**Responsibilities**:
- Design, develop, and implement data pipelines for ingesting, pre-processing, and transforming diverse data types (html, Image,.pdf, Audio, video) for Generative AI model training and inference.
- Engineer data for vector databases (e.g., Pinecone, Redis, Chroma) and Large Language Models (LLM, GPT-4, Claude 2.0) and for tasks like text summarization, entity extraction, and classification.
- Build and maintain efficient data storage solutions, including data lakes, warehouses, and databases suitable for large-scale generative AI datasets. Implement data security and governance policies to safeguard the privacy and integrity of sensitive data used in Generative AI projects.
- Collaborate with data scientists and engineers to understand data requirements for Generative AI models and translate them into efficient data pipelines.
- Monitor and optimize data pipelines for performance, scalability, and cost-effectiveness.
- Build analytical tools to utilize the data pipeline, providing actionable insight into key business performance metrics, including operational efficiency and customer acquisition.
- Work with stakeholders, including data, design, product, and executive teams, and assisting them with data-related technical issues
- Collaborate with stakeholders, including the Executive, Product, Data, and Design teams, to support their data infrastructure needs while assisting with data-related technical issues.
**Qualifications**:
- Bachelor's degree in computer science, data science, statistics, or a related field, or equivalent experience.

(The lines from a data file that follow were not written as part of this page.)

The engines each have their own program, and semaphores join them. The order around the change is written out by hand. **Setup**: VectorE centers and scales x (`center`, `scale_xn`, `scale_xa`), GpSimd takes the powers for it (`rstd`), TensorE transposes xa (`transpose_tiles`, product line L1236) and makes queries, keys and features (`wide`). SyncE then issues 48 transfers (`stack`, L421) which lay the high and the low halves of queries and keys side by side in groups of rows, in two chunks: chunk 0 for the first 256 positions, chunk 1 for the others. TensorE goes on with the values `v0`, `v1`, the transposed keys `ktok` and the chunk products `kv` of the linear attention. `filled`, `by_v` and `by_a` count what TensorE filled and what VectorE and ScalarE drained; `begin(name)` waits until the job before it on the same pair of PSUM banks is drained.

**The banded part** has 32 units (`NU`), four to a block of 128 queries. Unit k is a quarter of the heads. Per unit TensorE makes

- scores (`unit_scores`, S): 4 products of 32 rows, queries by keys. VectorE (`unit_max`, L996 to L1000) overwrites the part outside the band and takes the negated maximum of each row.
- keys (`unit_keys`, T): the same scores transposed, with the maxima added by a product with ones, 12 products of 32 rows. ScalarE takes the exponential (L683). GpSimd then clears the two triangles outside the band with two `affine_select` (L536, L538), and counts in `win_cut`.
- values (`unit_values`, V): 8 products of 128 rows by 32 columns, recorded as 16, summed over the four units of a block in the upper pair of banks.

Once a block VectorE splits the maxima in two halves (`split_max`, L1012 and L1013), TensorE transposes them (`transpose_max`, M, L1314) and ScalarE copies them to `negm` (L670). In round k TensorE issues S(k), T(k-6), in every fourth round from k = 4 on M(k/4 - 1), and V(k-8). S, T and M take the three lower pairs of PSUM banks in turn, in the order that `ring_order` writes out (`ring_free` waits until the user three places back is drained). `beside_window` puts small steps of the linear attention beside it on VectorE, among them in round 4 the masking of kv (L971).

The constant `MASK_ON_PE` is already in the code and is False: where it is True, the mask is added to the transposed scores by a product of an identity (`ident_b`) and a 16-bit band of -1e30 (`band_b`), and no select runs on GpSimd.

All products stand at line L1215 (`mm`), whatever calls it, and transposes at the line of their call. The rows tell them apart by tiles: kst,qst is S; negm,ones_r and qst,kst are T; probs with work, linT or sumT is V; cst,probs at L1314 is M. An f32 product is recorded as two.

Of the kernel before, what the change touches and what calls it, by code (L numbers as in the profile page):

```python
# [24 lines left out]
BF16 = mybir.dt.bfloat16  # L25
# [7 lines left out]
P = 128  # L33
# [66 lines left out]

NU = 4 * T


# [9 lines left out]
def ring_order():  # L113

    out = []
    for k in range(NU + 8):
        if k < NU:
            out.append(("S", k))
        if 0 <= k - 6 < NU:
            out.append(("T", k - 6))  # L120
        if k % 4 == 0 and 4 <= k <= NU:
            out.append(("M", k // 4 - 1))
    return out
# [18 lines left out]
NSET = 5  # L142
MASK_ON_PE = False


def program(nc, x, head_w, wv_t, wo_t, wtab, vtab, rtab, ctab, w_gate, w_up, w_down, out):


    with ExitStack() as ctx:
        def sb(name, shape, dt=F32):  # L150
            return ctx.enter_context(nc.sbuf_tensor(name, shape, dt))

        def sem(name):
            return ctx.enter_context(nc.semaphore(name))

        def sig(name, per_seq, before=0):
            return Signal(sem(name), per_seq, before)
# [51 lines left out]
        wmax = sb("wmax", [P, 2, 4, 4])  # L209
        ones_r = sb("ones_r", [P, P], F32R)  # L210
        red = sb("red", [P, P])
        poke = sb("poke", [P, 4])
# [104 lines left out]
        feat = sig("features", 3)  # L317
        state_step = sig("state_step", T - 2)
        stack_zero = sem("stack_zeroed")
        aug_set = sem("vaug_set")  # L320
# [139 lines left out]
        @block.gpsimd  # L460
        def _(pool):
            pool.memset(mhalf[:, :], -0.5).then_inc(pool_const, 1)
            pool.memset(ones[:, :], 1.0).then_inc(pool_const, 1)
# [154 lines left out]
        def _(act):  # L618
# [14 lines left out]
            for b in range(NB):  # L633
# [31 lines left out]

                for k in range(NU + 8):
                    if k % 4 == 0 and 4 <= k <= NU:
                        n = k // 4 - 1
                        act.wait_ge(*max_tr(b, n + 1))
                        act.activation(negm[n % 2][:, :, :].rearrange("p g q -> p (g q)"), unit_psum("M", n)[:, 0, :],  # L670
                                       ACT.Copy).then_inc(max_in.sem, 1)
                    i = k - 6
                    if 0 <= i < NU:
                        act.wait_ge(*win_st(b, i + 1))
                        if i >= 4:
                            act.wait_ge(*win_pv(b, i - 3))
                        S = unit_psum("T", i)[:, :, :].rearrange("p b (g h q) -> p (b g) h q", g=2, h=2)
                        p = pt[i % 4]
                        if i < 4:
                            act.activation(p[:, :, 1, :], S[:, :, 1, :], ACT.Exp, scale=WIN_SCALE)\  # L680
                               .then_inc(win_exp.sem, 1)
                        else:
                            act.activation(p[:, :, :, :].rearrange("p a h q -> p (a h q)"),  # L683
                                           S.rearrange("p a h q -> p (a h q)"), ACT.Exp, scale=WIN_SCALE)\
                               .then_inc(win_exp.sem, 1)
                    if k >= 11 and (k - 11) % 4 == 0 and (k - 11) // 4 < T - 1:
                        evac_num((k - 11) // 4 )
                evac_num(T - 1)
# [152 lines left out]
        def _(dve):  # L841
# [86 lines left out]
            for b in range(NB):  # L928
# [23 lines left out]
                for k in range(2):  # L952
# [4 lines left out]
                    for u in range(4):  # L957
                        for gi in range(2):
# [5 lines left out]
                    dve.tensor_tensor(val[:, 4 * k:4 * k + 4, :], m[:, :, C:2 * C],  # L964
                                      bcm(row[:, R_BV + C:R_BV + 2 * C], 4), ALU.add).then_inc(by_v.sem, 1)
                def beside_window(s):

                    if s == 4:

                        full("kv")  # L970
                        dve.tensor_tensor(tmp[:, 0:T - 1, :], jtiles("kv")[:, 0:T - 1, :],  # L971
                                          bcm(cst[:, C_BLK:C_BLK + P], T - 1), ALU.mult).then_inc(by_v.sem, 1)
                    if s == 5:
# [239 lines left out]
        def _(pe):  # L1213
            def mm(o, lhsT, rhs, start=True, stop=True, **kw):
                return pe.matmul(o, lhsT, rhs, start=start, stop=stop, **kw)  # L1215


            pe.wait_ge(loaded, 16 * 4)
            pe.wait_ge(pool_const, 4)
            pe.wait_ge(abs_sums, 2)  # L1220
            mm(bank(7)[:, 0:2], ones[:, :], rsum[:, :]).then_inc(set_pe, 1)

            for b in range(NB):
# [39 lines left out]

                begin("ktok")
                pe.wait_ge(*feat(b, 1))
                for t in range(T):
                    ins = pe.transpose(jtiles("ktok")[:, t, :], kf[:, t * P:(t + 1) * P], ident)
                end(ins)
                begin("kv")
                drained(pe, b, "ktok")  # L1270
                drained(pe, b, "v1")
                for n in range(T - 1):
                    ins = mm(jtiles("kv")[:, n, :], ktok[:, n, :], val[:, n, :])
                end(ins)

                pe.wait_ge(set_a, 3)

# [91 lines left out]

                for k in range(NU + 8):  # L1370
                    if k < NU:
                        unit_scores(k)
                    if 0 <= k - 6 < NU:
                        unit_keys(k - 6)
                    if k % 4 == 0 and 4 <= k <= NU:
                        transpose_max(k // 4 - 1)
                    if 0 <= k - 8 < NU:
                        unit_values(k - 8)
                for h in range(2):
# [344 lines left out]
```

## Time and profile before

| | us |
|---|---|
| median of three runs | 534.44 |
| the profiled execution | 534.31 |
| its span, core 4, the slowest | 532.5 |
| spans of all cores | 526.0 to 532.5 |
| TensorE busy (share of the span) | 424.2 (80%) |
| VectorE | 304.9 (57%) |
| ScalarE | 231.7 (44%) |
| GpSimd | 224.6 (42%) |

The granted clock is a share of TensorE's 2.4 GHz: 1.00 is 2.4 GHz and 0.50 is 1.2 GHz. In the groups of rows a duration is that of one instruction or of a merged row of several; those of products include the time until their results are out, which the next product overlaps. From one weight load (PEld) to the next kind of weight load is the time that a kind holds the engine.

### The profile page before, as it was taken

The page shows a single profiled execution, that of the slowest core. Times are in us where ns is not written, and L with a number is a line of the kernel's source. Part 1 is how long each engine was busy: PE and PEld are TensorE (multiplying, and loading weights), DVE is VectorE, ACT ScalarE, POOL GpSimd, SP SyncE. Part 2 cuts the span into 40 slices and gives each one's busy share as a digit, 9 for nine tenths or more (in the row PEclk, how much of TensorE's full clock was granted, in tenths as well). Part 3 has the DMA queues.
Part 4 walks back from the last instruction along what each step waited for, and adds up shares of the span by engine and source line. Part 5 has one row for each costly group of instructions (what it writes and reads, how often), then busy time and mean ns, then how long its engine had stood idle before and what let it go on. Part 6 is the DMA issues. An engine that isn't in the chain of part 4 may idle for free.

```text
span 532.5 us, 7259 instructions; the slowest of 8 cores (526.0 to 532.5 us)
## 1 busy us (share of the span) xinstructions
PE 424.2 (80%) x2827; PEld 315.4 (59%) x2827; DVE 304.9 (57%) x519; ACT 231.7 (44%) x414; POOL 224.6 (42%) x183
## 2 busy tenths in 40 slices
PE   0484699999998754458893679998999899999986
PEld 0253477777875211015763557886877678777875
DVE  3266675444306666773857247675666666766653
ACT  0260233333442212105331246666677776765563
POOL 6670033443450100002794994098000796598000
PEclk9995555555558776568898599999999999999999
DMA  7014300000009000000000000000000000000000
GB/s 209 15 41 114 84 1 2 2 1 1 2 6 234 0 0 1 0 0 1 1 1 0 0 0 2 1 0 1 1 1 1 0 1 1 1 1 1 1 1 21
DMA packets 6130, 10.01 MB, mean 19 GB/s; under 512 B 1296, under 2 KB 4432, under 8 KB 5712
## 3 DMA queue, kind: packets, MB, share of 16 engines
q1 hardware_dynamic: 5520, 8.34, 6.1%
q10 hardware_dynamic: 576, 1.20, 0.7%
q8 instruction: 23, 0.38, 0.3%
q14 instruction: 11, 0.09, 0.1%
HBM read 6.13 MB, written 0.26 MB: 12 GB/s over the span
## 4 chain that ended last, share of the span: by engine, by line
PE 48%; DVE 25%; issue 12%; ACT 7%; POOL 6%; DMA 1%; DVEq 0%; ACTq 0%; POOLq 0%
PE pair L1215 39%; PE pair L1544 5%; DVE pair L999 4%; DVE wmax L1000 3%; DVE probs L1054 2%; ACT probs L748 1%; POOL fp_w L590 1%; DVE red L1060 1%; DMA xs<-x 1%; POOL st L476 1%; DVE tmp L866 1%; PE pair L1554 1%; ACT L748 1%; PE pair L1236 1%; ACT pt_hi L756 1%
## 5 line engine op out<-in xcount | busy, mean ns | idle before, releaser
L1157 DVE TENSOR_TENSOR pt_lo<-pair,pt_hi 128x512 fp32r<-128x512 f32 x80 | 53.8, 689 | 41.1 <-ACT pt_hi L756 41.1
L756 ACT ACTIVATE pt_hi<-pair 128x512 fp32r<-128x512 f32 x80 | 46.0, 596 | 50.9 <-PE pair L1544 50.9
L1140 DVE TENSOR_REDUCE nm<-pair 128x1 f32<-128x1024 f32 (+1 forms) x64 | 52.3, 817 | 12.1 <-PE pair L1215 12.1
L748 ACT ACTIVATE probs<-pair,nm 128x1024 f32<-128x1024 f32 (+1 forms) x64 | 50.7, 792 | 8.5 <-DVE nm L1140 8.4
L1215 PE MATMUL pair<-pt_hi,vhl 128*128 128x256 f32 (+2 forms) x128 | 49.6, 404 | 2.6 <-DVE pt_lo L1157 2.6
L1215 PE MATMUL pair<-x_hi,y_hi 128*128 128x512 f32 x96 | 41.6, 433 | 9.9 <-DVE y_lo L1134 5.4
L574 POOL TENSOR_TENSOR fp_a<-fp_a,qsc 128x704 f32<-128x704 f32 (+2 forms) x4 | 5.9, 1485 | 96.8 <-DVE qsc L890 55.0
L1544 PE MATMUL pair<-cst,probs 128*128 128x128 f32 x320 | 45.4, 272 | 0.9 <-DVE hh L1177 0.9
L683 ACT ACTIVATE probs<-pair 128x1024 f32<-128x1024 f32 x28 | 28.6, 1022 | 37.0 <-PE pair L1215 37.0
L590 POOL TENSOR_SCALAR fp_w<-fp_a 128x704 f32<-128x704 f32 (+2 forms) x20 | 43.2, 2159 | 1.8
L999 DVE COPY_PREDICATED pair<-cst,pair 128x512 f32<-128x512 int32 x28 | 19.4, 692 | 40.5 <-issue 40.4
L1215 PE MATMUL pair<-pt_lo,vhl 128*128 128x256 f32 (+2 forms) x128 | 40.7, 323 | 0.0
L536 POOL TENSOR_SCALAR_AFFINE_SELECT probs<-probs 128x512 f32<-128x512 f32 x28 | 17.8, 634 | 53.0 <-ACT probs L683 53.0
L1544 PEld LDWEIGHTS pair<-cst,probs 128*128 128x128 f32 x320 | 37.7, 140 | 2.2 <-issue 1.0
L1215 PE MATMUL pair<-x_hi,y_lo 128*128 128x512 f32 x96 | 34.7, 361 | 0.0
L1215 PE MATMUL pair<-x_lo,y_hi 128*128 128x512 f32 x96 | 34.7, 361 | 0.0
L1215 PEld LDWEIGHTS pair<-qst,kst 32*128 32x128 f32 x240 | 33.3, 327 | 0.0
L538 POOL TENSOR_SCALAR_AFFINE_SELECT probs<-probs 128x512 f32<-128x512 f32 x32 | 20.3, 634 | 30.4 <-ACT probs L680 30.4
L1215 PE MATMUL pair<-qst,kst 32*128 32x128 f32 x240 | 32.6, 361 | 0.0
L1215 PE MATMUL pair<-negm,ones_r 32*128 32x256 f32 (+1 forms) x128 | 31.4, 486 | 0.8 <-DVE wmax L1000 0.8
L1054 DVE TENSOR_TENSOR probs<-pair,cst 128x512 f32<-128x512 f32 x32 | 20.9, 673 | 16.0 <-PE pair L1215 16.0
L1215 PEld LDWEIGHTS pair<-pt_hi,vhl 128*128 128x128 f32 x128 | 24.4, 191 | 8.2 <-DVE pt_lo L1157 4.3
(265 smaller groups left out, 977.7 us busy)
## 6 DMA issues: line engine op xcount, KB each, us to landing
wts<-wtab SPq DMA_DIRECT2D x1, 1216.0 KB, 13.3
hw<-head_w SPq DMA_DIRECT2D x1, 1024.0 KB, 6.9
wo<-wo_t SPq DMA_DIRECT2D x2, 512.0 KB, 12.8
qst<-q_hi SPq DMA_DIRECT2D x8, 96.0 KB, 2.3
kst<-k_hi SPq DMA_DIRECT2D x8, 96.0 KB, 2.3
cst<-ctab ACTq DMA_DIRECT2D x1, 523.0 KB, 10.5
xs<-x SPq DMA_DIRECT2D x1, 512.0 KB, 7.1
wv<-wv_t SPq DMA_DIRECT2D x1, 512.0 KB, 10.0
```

- 6+ years of proven experience in data engineering, ETL, SQL, database, JSON data, data pipeline development, building data platforms, and data storage technologies.
- 2+ years of experience building and maintaining data pipelines for machine learning projects.
- Strong understanding of data structures, data modeling principles, data quality measures, and data security best practices, with experience in transforming, cleaning, and organizing unstructured data
- High proficiency in Python, SQL, and scripting languages.
- Experience in continuous integration/deployments for large data pipelines and familiarity with containerization technologies (e.g., Docker) and orchestration tools (e.g., Kubernetes) for scalable and efficient model deployment.
- Familiarity with implementing data and/or machine learning algorithms in production systems (e.g. AWS Sagemaker, GCP Datalab, or custom implementation);
- Hands-on experience with cloud platforms (e.g., OCI, AWS, GCP, Azure) for data storage and processing, along with Gen AI services like OCI Gen AI, Azure AI Services, or AWS BedRock.
- Strong problem-solving skills and the ability to analyze data and design solutions to complex data issues.
- Familiarity with modern ETL stack (Airflow, DBT, Snowflake), data stream frameworks (Kafka, Kinesis), vector databases (e.g., Pinecone, Redis, Chroma) and OpenSearch / Elasticsearch.
- Understanding of Large Language Models (LLM, GPT-4, Claude 2.0) for tasks like text summarization, entity extraction, and classification.
- Excellent communication skills and the ability to convey complex technical concepts to non-technical stakeholders.
- Ability to work independently and collaboratively in a fast-paced environment.
- Practical knowledge of Agile project management and software development methodologies such as Scrum and SAFe.
- Experiencing working with globally distributed teams.